Efficient Inference after Directionally Stable Adaptive Experiments
This work addresses the challenge of reliable inference in adaptive experiments, which is crucial for fields like online learning and clinical trials, though it is incremental as it builds on existing stability concepts.
The paper tackles the problem of performing efficient statistical inference on scalar targets after adaptive data collection, such as in bandit algorithms, by introducing a weaker condition called directional stability. It shows that under this condition, estimators remain asymptotically normal and semiparametrically efficient, with verification for LinUCB providing the first such guarantee for a regular scalar target under this sampling method.
We study inference on scalar-valued pathwise differentiable targets after adaptive data collection, such as a bandit algorithm.
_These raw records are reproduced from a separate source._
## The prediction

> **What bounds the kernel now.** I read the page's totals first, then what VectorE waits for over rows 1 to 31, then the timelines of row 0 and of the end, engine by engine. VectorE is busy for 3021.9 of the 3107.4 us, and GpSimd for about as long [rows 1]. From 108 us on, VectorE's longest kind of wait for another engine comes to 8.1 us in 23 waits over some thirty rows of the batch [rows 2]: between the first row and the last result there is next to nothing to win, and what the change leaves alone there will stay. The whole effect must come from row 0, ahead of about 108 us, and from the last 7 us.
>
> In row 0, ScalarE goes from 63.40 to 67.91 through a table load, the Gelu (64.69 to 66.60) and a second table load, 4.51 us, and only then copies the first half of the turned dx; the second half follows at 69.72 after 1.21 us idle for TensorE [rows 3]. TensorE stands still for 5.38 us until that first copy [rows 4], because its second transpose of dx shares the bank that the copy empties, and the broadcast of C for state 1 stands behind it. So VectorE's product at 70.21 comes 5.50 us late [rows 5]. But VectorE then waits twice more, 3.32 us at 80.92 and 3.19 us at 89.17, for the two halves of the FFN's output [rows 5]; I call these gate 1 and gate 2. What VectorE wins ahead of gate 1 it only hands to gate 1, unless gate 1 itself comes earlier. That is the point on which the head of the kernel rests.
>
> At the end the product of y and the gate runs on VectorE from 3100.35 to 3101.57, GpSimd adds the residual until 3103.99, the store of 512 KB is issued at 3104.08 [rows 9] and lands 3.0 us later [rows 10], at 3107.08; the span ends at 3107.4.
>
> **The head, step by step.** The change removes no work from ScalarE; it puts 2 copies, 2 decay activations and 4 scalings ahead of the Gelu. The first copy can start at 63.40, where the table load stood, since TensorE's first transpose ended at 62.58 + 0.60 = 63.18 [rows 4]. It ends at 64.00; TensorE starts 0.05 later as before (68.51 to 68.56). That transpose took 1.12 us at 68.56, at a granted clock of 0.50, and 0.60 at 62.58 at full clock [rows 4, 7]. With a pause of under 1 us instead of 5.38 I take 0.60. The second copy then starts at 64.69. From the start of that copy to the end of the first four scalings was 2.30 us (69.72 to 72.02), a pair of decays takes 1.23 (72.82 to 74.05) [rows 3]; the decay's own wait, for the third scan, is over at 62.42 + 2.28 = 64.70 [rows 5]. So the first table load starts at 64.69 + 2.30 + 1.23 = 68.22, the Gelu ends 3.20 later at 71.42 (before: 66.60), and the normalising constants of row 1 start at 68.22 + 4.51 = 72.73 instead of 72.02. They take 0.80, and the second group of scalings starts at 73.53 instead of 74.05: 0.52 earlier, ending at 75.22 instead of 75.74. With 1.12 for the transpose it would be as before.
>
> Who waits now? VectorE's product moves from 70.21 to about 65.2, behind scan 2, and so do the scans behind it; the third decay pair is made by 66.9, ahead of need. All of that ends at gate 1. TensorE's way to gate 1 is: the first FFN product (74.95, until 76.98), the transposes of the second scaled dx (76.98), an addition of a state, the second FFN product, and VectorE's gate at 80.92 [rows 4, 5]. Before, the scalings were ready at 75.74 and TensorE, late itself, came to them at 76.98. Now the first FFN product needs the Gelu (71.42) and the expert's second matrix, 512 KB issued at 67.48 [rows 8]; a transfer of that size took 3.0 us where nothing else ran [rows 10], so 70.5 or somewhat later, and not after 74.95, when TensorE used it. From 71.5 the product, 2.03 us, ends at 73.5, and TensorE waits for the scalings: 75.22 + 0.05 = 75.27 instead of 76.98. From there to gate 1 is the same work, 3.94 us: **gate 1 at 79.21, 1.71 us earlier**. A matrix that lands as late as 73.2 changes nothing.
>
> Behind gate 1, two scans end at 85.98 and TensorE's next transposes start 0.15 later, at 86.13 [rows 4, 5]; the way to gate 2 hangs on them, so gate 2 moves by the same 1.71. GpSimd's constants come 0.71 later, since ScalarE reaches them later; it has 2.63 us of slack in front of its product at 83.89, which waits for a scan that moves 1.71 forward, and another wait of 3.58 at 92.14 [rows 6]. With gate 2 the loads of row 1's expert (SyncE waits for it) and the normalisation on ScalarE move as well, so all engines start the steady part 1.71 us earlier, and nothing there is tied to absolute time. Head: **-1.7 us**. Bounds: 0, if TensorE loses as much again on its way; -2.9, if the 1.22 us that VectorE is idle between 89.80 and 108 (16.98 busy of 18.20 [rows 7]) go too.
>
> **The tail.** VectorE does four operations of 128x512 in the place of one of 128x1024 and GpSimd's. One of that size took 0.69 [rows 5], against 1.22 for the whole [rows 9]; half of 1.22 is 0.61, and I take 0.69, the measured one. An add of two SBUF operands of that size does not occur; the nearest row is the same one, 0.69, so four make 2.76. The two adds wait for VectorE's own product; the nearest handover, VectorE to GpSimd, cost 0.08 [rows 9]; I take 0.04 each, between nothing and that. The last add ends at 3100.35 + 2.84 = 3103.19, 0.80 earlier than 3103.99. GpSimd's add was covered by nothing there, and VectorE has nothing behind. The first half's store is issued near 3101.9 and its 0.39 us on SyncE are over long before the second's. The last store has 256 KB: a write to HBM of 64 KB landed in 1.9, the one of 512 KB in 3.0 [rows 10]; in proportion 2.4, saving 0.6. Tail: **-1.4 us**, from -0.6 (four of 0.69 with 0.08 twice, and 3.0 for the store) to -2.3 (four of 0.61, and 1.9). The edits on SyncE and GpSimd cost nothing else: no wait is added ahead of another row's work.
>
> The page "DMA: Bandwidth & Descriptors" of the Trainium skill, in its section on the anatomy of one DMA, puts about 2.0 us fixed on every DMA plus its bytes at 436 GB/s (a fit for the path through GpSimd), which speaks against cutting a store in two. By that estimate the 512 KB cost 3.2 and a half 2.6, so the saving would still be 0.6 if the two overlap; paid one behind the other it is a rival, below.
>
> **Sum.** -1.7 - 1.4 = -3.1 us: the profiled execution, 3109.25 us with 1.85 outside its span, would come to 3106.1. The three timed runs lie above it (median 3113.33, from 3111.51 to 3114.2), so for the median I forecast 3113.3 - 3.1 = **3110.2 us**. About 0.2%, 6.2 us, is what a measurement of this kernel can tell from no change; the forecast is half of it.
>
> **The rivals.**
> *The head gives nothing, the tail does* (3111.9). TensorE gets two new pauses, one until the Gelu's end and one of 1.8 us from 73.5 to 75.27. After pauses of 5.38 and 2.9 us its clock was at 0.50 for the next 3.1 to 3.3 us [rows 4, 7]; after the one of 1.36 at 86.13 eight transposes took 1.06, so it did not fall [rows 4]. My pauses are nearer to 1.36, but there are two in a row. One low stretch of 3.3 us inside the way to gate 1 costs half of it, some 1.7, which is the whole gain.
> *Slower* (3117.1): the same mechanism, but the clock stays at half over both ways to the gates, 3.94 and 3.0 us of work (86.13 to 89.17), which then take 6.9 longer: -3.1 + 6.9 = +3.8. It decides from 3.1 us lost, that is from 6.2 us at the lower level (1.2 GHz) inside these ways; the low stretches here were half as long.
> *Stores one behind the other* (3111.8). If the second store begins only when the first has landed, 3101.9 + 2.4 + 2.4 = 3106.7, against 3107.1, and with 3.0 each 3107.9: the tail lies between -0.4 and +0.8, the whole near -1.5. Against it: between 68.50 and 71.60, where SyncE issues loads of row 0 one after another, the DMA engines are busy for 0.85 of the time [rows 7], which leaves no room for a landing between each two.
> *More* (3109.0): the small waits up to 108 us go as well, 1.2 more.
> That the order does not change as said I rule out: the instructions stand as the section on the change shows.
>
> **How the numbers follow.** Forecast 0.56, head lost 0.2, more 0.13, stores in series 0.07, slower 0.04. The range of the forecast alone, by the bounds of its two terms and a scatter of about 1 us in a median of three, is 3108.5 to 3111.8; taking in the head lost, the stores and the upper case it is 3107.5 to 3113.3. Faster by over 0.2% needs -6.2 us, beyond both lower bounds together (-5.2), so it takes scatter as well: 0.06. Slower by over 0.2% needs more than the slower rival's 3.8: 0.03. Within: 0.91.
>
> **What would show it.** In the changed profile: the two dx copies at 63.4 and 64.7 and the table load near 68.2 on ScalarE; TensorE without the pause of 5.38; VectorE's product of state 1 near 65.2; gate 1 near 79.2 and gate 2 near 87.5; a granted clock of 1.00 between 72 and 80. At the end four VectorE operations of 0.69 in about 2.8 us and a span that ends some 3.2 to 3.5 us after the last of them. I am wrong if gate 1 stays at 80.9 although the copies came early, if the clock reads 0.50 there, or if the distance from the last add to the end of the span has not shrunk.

We introduce a novel target-specific condition, directional stability, which is strictly weaker than previously imposed target-agnostic stability conditions. Under directional stability, we show that estimators that would have been efficient under i.i.d. data remain asymptotically normal and semiparametrically efficient when computed from adaptively collected trajectories. The canonical gradient has a martingale form, and directional stability guarantees stabilization of its predictable quadratic variation, enabling high-dimensional asymptotic normality. We characterize efficiency using a convolution theorem for the adaptive-data setting, and give a condition under which the one-step estimator attains the efficiency bound. We verify directional stability for LinUCB, yielding the first semiparametric efficiency guarantee for a regular scalar target under LinUCB sampling.